We were Jehovah’s Witnesses for 47 years. Recently, we turned in our letter of resignation when we learned about the results of the Australian Royal Commission investigation whose results were recently published about 6 months ago. We are now officially shunned from all of our friends. We personally know a young teenager who was raped by someone in the congregation. IF they told anyone, or went to the police, she and her family would be disfellowshipped. This is, in our opinion, a cult. We realize it now, a whole lot of years too late. There are terrible things the Watchtower has done and is still doing. All is hidden. They baptize youngsters at 8 years old and then when they misbehave when they are a teenagers, they disfellowship them. This means the family acts as if they are dead. This is only the tip of the iceberg.

Thank you for the article.

Debra

Debra

We are so happy you left.

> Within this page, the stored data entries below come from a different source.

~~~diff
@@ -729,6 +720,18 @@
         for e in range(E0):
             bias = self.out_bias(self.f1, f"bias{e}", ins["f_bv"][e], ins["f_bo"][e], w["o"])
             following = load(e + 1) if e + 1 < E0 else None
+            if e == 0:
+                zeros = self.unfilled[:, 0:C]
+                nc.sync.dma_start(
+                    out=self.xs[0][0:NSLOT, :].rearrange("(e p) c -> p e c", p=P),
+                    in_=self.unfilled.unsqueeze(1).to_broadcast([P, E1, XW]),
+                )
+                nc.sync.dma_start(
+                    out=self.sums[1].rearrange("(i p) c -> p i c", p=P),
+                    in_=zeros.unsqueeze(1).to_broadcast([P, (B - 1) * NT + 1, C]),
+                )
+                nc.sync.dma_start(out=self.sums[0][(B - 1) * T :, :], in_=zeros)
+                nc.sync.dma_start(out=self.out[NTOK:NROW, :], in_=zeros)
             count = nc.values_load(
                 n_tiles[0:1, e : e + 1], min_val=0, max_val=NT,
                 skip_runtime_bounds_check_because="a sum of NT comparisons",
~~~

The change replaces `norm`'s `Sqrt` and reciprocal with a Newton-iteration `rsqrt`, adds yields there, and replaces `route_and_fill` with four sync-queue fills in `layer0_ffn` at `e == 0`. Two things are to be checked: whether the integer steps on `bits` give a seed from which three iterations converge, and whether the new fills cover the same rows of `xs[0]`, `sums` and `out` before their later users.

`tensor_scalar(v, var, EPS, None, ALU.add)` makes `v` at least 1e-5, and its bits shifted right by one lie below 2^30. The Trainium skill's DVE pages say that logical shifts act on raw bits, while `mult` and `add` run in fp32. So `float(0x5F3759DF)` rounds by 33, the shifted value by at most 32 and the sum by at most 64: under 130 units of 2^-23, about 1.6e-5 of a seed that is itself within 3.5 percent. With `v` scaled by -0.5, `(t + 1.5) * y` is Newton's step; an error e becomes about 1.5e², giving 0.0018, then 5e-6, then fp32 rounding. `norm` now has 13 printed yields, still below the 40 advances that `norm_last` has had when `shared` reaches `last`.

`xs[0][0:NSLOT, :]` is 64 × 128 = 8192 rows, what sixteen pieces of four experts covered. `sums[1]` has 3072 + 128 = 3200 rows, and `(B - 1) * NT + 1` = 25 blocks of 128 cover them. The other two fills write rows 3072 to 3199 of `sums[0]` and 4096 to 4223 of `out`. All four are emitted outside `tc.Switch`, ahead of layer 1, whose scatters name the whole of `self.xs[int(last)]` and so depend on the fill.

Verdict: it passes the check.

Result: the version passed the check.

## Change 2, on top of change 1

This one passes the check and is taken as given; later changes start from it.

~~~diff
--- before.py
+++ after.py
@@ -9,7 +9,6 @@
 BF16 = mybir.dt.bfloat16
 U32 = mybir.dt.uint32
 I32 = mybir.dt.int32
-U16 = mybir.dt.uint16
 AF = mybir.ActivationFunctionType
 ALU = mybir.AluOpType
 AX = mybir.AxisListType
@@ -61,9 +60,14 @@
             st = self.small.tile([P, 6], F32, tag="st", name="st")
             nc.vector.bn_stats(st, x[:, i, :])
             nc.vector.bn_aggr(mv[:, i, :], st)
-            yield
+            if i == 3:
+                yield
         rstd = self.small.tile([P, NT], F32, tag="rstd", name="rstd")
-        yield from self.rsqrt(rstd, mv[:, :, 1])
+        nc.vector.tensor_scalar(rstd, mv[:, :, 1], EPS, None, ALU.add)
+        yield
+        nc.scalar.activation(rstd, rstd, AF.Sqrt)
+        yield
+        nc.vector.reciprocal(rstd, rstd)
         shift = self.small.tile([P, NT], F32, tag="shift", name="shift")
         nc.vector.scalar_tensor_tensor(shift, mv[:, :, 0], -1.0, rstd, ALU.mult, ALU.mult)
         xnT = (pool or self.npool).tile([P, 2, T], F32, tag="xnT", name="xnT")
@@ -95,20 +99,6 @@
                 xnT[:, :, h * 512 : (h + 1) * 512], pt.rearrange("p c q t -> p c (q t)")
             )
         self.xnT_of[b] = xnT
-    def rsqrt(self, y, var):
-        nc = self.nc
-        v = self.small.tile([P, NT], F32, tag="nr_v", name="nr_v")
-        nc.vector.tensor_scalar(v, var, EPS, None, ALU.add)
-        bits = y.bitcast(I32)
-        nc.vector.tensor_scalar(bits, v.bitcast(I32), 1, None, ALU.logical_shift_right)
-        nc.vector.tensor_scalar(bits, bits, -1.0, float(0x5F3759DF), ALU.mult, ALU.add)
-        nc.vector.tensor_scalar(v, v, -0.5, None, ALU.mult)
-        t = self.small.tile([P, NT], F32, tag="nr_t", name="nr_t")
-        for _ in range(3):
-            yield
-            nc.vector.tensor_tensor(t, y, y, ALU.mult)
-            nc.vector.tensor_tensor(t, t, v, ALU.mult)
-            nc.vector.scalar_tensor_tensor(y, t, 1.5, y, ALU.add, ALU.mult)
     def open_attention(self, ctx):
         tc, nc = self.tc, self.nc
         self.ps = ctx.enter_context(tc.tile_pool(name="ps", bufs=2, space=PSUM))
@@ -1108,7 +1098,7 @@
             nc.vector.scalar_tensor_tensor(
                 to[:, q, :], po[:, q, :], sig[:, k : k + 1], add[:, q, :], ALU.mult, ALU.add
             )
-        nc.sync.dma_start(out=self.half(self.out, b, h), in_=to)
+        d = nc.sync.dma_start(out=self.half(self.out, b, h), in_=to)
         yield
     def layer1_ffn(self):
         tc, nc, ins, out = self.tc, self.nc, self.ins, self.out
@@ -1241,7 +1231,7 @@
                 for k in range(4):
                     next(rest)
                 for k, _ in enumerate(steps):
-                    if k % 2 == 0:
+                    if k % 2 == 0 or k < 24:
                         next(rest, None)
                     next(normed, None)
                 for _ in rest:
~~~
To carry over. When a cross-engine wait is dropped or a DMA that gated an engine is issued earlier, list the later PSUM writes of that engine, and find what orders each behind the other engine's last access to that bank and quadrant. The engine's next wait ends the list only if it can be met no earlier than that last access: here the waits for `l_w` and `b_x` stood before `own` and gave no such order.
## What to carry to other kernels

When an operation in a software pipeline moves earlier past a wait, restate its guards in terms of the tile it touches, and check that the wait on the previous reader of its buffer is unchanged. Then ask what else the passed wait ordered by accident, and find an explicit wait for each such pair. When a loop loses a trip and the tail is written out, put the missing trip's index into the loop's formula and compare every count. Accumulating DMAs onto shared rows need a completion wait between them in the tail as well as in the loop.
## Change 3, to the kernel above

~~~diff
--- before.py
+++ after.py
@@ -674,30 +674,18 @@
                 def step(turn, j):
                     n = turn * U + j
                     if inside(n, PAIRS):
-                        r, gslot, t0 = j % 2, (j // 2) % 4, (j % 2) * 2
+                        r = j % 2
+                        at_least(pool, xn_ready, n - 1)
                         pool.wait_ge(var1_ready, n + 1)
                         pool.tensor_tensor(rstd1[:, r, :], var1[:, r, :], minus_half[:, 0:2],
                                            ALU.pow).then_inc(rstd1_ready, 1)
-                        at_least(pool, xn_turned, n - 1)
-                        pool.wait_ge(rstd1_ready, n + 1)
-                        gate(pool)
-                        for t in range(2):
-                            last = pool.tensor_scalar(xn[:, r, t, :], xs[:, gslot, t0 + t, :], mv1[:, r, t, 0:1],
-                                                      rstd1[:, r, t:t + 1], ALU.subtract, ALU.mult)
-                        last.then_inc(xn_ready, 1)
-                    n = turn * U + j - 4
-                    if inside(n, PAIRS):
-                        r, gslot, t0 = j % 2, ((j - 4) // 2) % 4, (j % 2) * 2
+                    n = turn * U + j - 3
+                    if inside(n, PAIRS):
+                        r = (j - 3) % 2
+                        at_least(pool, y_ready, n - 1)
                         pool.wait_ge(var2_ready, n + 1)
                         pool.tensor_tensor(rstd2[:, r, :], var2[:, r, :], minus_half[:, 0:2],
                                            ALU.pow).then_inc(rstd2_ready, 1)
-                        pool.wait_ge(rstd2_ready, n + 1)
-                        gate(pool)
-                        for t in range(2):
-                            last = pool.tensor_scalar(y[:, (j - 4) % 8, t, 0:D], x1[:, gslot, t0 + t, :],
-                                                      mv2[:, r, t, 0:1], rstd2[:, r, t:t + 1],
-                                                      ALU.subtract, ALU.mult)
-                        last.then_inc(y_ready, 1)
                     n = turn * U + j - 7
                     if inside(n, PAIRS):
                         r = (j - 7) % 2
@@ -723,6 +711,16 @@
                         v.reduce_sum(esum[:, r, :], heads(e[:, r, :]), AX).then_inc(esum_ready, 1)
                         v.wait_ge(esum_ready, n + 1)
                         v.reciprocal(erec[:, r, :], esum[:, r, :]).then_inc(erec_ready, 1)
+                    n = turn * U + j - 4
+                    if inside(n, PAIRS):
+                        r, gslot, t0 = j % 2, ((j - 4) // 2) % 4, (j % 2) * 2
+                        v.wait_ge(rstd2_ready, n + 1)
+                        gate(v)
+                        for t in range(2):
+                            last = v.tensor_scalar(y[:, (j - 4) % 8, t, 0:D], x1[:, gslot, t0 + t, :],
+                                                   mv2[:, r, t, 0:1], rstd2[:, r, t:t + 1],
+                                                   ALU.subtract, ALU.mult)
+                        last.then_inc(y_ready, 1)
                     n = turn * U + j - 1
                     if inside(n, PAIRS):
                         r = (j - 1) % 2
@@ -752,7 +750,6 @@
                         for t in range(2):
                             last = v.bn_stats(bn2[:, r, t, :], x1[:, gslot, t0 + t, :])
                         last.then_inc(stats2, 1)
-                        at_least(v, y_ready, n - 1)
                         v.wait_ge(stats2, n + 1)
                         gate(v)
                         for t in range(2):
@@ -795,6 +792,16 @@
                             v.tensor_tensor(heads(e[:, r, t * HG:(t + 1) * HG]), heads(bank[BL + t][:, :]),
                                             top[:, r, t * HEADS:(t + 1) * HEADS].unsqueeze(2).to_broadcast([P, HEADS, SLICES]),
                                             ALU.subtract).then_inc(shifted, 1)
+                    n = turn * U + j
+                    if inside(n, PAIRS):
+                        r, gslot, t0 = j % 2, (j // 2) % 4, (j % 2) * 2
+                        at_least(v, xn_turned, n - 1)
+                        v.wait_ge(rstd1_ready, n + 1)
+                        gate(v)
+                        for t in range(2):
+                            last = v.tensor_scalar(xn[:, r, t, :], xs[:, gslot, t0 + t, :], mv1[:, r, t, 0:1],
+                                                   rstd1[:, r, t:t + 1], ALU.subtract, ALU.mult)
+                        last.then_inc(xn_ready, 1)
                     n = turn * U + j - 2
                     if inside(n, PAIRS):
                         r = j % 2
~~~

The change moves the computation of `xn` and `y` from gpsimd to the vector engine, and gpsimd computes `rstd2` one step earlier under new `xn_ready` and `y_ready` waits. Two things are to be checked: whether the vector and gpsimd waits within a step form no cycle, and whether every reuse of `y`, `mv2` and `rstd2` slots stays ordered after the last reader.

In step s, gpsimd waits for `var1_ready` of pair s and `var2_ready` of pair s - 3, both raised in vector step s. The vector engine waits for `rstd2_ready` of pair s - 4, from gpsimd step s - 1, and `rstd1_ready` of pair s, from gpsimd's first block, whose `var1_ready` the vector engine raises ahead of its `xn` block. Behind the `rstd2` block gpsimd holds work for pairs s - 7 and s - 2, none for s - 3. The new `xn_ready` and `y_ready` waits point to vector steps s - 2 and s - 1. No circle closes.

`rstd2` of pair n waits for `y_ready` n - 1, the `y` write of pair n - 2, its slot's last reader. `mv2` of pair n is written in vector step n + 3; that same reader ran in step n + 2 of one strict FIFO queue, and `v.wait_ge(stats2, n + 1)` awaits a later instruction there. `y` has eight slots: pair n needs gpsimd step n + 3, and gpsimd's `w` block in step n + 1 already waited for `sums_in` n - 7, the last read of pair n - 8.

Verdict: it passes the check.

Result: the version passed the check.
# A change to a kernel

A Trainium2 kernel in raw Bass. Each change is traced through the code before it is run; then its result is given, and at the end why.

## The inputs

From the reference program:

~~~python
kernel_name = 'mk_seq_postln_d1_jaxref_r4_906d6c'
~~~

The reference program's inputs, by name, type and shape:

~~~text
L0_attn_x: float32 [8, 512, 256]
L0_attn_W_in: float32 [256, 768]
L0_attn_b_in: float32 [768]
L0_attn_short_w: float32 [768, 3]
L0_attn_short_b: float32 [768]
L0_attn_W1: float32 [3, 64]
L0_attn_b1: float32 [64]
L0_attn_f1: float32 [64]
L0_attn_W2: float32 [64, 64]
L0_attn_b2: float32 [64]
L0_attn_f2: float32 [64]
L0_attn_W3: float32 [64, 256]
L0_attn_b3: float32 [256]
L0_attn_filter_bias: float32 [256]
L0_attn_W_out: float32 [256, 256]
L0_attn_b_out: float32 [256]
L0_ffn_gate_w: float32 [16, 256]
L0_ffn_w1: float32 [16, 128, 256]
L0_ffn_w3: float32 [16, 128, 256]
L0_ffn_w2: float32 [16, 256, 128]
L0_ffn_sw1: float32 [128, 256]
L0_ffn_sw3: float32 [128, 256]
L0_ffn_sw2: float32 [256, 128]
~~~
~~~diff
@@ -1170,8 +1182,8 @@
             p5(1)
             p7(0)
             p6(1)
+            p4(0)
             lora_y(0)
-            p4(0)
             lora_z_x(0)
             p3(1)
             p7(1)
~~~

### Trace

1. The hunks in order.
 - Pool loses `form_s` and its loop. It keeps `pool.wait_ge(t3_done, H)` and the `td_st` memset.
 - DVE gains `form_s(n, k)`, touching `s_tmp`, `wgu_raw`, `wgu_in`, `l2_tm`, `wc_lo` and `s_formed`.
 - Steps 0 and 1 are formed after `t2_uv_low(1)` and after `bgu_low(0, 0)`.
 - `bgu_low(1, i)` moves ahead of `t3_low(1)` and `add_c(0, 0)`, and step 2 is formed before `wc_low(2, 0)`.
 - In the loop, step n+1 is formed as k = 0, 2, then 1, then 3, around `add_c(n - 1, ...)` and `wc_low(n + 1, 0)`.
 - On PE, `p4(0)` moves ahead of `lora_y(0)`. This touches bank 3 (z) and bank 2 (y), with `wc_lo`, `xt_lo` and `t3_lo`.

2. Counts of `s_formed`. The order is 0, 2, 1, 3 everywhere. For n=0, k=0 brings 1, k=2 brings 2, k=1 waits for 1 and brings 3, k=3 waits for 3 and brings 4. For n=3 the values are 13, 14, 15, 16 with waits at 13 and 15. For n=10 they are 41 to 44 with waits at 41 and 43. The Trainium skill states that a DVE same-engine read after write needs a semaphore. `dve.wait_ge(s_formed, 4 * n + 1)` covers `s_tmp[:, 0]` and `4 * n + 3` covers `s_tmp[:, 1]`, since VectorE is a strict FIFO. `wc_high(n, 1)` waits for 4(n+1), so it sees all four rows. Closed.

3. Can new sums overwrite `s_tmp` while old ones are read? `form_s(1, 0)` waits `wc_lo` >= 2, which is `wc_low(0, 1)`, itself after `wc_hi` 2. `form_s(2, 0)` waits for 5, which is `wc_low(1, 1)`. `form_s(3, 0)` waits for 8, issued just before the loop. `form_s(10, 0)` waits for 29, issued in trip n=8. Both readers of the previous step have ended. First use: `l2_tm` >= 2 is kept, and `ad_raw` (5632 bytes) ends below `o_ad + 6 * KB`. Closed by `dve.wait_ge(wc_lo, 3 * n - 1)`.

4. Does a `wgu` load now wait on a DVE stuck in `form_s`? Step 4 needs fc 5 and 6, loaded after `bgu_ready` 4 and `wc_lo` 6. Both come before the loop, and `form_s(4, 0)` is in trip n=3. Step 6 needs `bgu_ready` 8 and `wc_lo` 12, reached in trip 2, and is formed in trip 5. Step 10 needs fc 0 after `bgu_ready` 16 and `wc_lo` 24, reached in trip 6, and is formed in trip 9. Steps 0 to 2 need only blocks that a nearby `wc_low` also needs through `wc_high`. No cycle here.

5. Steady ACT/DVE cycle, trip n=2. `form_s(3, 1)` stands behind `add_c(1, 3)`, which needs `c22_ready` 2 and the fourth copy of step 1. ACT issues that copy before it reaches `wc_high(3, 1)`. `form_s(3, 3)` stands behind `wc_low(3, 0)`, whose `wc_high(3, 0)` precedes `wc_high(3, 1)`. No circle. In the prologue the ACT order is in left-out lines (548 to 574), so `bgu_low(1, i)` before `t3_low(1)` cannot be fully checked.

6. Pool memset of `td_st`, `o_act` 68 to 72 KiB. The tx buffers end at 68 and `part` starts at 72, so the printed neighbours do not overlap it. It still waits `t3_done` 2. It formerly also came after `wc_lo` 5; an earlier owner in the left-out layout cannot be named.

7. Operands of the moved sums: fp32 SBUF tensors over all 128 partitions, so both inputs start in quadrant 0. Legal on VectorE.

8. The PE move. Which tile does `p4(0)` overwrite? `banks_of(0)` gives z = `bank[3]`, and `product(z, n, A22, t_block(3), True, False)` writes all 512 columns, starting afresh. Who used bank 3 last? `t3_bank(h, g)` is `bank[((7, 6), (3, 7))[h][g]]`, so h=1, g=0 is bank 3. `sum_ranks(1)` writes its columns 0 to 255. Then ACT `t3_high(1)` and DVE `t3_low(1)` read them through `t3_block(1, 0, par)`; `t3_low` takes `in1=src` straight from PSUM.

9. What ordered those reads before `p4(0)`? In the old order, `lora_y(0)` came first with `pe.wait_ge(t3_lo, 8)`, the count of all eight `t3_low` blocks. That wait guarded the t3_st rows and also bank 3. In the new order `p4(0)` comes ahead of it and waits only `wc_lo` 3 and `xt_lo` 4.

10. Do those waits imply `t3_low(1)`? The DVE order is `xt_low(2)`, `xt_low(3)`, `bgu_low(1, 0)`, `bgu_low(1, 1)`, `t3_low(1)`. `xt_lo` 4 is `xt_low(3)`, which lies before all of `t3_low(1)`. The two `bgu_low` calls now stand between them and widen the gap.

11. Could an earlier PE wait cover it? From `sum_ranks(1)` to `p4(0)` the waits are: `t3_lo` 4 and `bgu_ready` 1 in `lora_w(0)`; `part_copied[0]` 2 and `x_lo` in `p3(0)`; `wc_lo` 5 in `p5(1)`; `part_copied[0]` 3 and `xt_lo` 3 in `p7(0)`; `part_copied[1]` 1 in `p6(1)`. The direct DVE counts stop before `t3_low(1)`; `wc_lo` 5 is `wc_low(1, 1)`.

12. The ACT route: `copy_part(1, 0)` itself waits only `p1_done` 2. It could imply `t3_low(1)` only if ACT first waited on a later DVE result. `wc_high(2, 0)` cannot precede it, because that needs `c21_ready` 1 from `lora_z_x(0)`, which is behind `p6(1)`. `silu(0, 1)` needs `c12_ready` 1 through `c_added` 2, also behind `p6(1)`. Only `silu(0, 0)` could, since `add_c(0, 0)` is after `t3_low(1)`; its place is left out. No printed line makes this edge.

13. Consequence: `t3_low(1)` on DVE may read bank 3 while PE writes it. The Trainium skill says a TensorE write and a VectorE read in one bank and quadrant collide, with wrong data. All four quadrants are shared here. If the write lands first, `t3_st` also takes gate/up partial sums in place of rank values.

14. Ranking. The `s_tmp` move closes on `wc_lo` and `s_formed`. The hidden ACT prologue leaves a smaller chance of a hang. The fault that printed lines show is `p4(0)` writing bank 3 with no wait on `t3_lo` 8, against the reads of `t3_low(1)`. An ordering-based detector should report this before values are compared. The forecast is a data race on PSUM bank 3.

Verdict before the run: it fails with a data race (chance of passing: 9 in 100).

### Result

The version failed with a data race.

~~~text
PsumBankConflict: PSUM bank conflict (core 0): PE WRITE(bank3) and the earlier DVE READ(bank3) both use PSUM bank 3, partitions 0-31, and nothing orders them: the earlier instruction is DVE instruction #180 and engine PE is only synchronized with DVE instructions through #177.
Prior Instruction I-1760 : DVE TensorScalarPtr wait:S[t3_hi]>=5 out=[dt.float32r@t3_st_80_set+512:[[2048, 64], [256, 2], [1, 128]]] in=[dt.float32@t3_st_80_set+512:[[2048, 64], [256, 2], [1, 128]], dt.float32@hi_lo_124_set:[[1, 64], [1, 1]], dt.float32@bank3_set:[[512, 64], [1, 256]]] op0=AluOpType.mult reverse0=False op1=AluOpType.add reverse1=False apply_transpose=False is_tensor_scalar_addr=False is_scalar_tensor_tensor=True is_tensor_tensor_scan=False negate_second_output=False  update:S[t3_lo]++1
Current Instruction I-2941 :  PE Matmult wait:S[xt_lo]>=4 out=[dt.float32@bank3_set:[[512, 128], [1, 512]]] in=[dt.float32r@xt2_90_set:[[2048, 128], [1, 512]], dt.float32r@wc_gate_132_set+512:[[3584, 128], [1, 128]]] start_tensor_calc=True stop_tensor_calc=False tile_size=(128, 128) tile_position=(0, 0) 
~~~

We left after 40 years, for many of the same reasons you did.Now you can enjoy real christian freedom!

il gioiello

il gioiello

The people in the article should know that the elders told EVERYONE in the congregation what their cherished creep did to their daughter and then told them to quit association with the victim’s family.

My “friends” stopped talking to me when I reported being raped at gunpoint by a “brother.” Then someone* shot off a shotgun in my front yard one day at 4 AM and the elders came right over to look through the ivy to “show it to the others,” which I never got back. ONE (1) friend told me that “the elders told her to stop associating with me until I apologized to my rapist for reporting him without having 2 to 3 preferably male Jehovah’s Witnesses, that did call law enforcement and involve them.”

john Newsome

john Newsome

nothing new–it goes on everyday all over the world. Watchtowers answer Jehovah will take care of it. Nothing new–A disgrace to be called christens- lol lol

john Newsome

john Newsome

a child molesters paradise. Yung stuff is at kingdom halls. Go there if you are a pervert. Just ask for a bible study and you are in.

Roxy

Roxy

I agree with all the above comments. Sadly, I and my 2 and 5 year-old children were shunned because I reported on a “brother” whose family was good friends with all the elders. Not only did his own wife report being hog tied and raped, but his daughters, his now former wife’s best friend, and myself too. We were all shunned as “mentally diseased…having false memories…slandering a brother…screaming the words NO please don’t do this to me instead of the word help (because in the elders minds no means yes)…not having 2 to 3 preferably male Jehovah’s Witnesses watching that do not involve law enforcement,” et cetera. Mine was sexual assault with a deadly weapon (shotgun) which he shot off the following morning in front of my house after the previous evening of talking to the elders. So much for turning swords into plowshares! What a lie that is!